__Information shown__

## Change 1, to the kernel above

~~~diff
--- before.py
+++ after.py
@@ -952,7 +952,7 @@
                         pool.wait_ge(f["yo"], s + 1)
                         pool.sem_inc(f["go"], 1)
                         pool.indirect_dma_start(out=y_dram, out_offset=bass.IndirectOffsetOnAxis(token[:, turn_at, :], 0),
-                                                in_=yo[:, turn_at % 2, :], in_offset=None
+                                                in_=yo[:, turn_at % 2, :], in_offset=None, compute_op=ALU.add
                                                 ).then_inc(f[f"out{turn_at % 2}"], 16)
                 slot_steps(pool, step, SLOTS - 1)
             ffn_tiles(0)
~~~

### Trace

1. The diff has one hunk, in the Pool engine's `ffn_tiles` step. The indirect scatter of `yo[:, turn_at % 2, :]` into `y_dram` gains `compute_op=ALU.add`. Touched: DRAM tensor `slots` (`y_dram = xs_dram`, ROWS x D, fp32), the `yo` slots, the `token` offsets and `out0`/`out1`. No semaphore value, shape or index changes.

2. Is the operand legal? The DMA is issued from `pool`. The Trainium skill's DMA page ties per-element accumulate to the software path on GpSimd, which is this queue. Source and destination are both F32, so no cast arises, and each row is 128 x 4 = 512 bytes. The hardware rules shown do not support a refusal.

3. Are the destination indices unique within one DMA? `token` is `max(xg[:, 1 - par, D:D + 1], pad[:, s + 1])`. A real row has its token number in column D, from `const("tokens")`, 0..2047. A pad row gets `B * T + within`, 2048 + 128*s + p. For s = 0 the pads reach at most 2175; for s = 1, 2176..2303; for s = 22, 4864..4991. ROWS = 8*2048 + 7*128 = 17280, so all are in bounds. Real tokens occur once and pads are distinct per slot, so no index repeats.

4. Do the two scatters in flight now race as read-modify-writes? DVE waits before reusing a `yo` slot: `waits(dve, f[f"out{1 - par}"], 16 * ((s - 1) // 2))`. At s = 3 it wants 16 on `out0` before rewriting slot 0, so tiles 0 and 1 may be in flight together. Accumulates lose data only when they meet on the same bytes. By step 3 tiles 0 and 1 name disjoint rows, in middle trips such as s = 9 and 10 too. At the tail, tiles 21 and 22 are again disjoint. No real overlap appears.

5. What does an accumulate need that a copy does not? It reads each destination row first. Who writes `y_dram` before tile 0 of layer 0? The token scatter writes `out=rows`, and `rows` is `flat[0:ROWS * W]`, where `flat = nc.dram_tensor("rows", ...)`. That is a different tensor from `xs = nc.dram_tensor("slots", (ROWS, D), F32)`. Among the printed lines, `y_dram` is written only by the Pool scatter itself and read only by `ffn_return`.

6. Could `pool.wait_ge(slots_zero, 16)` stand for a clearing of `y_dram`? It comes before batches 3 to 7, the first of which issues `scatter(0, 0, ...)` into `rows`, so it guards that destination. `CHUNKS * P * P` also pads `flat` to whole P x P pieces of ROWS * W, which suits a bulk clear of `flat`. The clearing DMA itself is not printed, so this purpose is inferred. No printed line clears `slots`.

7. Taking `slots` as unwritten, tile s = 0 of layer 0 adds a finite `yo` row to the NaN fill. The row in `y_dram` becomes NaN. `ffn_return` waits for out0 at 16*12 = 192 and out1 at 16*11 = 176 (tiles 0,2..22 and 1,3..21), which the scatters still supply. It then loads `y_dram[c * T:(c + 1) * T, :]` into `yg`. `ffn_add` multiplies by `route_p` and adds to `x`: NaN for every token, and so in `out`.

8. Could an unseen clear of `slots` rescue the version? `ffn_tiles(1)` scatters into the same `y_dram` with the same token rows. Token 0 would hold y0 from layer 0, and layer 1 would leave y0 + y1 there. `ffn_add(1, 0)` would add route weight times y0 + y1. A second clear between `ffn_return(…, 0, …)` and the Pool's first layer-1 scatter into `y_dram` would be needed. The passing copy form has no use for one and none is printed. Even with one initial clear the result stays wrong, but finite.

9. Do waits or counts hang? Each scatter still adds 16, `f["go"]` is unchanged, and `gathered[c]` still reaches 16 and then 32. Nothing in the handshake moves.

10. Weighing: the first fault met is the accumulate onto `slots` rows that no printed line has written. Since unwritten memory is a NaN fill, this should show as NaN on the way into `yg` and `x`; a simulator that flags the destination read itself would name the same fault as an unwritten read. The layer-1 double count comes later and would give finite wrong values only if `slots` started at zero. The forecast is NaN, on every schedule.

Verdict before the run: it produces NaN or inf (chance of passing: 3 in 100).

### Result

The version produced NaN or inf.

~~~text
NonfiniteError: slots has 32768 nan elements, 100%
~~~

__To do__
Go back to the listing above. Copy word for word the lines from the one with "1. The diff" through the one with "2. Is the operand", and nothing more.

__Answer to this problem__
1. The diff has one hunk, in the Pool engine's `ffn_tiles` step. The indirect scatter of `yo[:, turn_at % 2, :]` into `y_dram` gains `compute_op=ALU.add`. Touched: DRAM tensor `slots` (`y_dram = xs_dram`, ROWS x D, fp32), the `yo` slots, the `token` offsets and `out0`/`out1`. No semaphore value, shape or index changes.

2. Is the operand legal? The DMA is issued from `pool`. The Trainium skill's DMA page ties per-element accumulate to the software path on GpSimd, which is this queue. Source and destination are both F32, so no cast arises, and each row is 128 x 4 = 512 bytes. The hardware rules shown do not support a refusal.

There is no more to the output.